Ratios save lives

An international study has shown that patients suffer when nurses are forced to work without safe staffing ratios.

Increasing the workload of nurses produces worse clinical outcomes for patients, including higher mortality following surgery.

This has been proved by the largest-ever international study of the relationship between nurse staffing levels and the quality of health care, which examined health outcomes in 30 countries on four continents.

The European component of the study, covering 617 hospitals, found that deaths following common surgical procedures were significantly lower in hospitals with fewer patients per nurse.

Every patient added to a nurse’s workload was associated with a 7 per cent increase in hospital deaths following common surgery.

These results add weight to the NSWNMA’s campaign to extend ratios to health services that were not included when the Association won mandatory ratios for many units of metropolitan and rural hospitals in 2011.

The results also validate the deep concern of nurses in New South Wales for their patients’ safety due to understaffing, and underline the importance of the Association’s decision to campaign for mandatory ratios.

The research, published in The Lancet*, was led by Dr Linda Aiken, professor of nursing and head of the Center for Health Outcomes and Policy Research at the University of Pennsylvania.

Dr Aiken, who is internationally renowned for her work on the relationship between the health care workforce and the quality of health care, spoke at a recent Queensland Nurses’ Union (QNU) symposium on Keeping Patients Safe, held in Brisbane.

Dr Aiken said the research also showed the greater the number of bachelor- educated nurses, the lower the number of patient deaths.

Among the findings:

  • Every one patient added to a nurse’s workload is associated with a 7 per cent increase in deaths following common surgery.
  • Every 10 per cent increase in university-educated nurses is associated with 7 per cent lower mortality.
  • If all hospitals in nine European countries studied had at least 60 per cent university-educated nurses, with no more than six patients each, more than 3500 deaths a year might be prevented.

The study found that other adverse consequences of poor nurse-to-patient ratios included more complications following surgery and a reduced likelihood of elderly patients returning to community living.
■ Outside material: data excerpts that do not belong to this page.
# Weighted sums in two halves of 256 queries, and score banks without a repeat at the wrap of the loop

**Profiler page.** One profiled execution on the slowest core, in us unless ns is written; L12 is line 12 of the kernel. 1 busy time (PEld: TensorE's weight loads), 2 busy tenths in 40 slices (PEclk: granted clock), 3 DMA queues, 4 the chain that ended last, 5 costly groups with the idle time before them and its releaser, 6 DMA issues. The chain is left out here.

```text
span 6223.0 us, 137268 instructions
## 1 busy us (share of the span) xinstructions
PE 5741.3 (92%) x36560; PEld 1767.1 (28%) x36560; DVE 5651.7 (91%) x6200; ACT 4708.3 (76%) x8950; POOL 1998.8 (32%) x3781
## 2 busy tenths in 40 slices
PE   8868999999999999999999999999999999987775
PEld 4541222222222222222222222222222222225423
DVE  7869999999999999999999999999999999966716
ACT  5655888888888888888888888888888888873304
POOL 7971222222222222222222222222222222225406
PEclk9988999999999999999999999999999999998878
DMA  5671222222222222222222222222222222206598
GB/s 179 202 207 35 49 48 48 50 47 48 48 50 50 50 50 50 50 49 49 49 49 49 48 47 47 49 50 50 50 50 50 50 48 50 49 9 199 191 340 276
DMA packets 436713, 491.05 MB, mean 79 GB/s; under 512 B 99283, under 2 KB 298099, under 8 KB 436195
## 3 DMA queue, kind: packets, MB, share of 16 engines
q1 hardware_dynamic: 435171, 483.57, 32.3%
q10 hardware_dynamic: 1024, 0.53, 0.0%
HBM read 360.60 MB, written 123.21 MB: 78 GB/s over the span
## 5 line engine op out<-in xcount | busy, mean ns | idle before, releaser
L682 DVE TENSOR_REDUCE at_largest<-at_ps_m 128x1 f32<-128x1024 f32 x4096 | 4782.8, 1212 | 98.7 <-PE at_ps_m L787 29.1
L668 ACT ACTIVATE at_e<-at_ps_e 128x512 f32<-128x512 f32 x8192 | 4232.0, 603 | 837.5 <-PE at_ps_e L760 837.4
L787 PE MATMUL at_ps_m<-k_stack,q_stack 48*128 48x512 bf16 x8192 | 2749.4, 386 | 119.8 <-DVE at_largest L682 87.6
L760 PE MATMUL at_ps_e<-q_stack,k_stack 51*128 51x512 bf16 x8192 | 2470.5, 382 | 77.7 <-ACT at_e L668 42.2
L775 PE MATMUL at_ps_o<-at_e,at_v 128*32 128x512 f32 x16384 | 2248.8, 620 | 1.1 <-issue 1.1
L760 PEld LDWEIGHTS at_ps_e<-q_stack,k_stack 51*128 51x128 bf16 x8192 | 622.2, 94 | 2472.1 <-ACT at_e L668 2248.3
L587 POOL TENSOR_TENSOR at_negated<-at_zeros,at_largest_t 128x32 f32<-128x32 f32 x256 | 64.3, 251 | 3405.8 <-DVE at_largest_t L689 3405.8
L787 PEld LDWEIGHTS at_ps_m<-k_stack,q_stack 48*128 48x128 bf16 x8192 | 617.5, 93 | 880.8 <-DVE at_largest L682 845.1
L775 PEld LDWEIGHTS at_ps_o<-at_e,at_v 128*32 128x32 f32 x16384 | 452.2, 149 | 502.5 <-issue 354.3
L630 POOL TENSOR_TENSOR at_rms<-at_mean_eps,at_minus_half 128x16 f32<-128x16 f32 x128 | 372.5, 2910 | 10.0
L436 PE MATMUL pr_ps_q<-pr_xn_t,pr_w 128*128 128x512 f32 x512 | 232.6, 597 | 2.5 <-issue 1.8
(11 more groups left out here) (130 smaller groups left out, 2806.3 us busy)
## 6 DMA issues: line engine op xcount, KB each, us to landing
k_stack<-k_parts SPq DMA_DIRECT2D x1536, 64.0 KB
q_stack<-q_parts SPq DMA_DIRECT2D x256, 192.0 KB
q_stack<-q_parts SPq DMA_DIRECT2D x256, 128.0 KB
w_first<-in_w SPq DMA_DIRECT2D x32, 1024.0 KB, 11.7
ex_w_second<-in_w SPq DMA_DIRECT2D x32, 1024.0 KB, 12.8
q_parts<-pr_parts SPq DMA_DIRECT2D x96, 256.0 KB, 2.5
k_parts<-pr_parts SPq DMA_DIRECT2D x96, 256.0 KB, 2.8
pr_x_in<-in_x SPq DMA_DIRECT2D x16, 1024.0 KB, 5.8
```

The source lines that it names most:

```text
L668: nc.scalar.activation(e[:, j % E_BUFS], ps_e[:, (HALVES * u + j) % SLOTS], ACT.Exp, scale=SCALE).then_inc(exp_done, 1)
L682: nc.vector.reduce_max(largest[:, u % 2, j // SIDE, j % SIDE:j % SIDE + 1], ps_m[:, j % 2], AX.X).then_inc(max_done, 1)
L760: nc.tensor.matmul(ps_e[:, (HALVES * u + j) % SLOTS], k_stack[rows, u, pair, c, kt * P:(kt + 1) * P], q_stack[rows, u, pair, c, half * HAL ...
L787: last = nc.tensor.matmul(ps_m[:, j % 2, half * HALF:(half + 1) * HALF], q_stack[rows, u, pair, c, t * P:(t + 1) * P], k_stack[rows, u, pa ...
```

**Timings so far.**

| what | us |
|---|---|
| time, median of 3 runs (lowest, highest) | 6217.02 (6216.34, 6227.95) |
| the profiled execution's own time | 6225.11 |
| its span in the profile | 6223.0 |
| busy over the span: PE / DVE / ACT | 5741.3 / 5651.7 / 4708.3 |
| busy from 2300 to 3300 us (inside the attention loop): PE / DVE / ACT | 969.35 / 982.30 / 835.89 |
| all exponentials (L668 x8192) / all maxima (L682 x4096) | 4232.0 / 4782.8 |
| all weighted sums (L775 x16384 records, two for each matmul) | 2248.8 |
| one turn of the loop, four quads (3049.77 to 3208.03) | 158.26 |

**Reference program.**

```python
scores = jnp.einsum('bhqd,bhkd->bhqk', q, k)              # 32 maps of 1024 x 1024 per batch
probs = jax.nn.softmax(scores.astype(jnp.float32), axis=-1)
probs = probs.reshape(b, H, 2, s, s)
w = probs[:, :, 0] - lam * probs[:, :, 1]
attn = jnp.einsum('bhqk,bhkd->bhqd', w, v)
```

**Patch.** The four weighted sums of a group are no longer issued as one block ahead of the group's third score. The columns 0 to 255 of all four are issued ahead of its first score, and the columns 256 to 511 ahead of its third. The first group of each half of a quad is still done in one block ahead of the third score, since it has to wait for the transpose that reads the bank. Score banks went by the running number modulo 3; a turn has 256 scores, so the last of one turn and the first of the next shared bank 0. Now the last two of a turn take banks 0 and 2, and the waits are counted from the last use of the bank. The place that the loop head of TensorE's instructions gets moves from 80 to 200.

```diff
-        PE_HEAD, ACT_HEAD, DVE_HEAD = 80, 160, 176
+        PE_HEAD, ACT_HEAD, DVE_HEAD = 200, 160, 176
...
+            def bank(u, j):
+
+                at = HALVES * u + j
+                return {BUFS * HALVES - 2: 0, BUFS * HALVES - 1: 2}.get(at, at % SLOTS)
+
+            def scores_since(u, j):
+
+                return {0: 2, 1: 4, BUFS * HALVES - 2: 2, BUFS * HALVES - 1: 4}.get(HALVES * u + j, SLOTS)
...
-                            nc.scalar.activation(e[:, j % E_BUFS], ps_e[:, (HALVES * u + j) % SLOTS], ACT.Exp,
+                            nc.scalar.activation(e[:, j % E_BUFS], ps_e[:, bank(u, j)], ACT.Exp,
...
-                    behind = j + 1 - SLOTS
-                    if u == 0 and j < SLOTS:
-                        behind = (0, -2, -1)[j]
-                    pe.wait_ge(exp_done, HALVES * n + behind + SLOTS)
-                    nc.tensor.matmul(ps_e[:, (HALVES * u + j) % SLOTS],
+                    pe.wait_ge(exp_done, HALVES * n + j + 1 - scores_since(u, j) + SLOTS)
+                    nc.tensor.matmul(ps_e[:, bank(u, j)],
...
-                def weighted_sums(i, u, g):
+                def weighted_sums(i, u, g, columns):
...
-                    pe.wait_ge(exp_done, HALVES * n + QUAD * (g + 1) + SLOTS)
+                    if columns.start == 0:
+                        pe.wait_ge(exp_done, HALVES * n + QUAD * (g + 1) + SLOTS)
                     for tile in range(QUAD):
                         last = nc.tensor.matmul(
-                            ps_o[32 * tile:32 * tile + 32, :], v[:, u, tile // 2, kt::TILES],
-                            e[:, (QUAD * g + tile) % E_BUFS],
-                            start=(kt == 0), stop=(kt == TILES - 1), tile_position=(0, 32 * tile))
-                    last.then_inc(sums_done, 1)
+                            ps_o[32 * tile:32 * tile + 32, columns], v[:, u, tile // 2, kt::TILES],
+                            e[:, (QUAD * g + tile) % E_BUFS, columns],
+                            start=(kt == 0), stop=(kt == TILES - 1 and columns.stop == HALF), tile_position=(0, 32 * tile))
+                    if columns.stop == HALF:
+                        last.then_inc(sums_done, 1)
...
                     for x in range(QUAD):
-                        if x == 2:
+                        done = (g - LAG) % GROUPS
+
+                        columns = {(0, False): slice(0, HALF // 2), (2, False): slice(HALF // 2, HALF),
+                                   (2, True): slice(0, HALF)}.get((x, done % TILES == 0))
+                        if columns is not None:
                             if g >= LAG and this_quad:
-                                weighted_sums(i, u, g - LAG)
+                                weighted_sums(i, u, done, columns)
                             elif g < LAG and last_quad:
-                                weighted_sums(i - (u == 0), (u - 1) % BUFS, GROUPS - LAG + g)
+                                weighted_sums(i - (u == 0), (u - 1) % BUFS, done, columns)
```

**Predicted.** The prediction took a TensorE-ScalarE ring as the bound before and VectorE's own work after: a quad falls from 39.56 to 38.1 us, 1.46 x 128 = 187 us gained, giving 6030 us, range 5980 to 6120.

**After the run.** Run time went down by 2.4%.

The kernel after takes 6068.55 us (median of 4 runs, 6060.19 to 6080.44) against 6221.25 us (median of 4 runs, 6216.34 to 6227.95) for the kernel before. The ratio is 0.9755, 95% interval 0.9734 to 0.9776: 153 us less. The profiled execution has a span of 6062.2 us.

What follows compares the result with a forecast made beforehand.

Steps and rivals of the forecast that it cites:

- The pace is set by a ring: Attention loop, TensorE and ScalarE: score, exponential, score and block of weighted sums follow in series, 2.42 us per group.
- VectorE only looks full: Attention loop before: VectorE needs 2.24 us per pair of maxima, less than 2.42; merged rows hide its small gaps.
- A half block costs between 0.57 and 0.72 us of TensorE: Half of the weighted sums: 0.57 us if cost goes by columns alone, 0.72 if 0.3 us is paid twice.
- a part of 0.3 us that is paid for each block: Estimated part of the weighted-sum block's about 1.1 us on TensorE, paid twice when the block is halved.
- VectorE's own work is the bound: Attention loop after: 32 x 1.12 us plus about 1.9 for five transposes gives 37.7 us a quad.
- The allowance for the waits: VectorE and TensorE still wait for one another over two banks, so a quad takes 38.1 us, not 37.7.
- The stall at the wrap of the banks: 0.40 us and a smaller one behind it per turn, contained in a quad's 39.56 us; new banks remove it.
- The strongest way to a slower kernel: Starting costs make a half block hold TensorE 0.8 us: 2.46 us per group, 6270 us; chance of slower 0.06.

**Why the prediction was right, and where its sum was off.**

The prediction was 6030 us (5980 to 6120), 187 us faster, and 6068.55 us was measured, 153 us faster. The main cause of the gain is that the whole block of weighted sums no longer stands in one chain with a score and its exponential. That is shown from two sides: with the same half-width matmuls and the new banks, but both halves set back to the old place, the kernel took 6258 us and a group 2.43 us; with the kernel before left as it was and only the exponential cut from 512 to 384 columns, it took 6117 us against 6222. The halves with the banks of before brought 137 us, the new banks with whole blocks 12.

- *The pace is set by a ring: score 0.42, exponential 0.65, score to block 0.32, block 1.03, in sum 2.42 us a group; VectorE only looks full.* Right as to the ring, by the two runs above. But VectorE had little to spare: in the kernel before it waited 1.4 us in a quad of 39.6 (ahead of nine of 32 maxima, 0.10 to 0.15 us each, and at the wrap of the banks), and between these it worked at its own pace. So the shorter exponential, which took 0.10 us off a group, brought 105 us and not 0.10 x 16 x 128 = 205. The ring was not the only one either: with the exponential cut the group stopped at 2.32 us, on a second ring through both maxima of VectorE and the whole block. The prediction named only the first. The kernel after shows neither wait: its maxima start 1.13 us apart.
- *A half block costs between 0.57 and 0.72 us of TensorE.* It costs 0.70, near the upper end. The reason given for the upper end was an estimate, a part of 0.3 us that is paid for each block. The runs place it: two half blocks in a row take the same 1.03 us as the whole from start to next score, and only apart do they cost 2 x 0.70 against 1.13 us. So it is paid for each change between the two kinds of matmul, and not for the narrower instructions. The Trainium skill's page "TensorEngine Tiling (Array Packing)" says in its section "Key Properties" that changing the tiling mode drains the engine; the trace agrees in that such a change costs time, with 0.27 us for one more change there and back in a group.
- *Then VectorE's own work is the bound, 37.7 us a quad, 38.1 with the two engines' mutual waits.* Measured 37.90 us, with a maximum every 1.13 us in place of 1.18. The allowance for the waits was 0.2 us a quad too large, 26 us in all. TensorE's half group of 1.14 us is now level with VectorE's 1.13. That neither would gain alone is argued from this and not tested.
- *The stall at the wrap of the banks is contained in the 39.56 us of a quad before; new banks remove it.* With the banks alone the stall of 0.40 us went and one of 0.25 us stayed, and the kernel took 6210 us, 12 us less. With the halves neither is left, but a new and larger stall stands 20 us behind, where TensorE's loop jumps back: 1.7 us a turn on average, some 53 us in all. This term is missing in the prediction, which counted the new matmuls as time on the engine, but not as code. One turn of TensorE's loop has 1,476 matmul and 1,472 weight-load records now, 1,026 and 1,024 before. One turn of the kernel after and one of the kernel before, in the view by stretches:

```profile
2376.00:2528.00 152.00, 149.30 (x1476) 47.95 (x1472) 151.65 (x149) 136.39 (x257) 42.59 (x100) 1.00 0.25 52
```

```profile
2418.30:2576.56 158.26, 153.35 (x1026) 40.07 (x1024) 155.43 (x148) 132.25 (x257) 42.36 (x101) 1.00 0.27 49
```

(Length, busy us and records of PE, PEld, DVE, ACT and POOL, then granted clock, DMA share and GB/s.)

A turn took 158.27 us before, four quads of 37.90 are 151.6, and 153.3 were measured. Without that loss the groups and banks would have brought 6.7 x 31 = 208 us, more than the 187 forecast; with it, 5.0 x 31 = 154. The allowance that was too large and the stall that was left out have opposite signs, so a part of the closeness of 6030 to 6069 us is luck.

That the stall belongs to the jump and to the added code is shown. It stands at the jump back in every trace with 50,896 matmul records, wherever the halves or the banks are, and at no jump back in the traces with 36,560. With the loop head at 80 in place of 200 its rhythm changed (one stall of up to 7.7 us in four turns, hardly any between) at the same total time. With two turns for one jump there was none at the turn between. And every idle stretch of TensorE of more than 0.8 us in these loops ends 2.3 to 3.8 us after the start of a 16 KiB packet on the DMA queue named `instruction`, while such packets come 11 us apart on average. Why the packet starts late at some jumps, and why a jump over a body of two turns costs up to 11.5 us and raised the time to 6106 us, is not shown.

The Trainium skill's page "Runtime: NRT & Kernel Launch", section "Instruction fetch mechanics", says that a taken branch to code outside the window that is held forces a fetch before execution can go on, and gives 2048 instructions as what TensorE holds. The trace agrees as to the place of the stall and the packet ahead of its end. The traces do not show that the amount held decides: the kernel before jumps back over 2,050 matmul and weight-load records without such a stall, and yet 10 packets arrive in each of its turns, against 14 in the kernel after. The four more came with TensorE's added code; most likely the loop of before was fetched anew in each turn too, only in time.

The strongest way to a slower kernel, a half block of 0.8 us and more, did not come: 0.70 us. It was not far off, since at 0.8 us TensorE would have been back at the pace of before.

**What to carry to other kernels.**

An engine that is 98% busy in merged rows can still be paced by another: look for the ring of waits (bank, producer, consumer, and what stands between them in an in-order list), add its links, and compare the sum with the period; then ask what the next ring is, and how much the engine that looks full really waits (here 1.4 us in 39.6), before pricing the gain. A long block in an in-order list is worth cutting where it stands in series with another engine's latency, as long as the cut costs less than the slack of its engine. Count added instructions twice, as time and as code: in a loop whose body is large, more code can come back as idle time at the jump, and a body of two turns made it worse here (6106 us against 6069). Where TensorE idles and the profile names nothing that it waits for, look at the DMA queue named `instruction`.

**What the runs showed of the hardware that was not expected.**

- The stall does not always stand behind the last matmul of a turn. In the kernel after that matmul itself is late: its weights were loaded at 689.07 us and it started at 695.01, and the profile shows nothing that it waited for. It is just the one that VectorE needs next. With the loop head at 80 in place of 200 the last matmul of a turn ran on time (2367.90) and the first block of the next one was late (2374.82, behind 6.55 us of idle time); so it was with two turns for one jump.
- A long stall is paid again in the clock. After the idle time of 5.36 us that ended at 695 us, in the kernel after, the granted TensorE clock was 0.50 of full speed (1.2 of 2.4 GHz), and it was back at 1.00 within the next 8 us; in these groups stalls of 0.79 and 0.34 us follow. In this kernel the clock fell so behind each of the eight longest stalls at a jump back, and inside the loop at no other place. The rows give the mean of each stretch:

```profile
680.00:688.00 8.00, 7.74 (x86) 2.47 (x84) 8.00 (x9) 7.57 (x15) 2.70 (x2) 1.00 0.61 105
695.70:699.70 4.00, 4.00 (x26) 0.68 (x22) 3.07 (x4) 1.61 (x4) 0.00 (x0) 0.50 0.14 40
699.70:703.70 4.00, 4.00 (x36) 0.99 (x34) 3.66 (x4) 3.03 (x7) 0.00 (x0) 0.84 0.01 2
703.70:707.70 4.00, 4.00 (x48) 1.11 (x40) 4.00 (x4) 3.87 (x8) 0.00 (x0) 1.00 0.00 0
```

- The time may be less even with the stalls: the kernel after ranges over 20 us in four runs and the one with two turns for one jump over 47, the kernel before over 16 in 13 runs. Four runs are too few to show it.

The European research covered nations as diverse as England, Spain, Poland, Germany, Greece and Switzerland. Despite their organisational and financial differences, in-hospital general surgery mortality varied more within countries than between countries.

The same phenomenon is revealed in a related study of all 850 hospitals in four large states of the USA – Pennsylvania, California, New Jersey and Florida – which account for a quarter of all US hospital admissions.

Dr Aiken told the QNU symposium there was “huge variation” in mortality rates between hospitals within each country.

“There is a seven-fold difference in mortality following common surgical procedures across nine countries in Europe. In the US it is a 12-fold difference.

“Even in England under the National Health Service – a ‘standardised product’ – you have a seven-fold difference in mortality after common surgical procedures.

“The question is not why is there a difference between mortality in different countries, but why do we have such a big difference in mortality within each country?

“The difference in nurse-to-patient ratios is a very big factor in explaining why. Nurse staffing levels were dramatically different between these hospitals and more nurses means lower mortality.”

In English hospitals, for example, nurse-to-patient average workloads ranged from 1:5.1 to 1:10.7.

“Even in countries that report they have ratios, we find that there is tremendous variation in the actual operation of those ratios, so this is why we find a relationship between difference in mortality and difference in nurse staffing.

“When you start telling the public there is a seven-fold difference in the likelihood they could die, you really get their attention on nurse numbers.’’

Dr Aiken said her team was getting similar results from surveys in Asian, African and South American hospitals.

She said while Australia was not included in her studies, “I’m willing to bet you will have the same variation in staffing and differences in mortality that we find in the 30 other countries.”

That was because in all countries studied, “… despite different systems, financing, resources in a country, every one patient increase in a nurse’s workload is associated with a 7 per cent increase in mortality.

“This is after we take into account all the other possible explanations for mortality, so this is the real direct impact of nurses on patient outcomes.”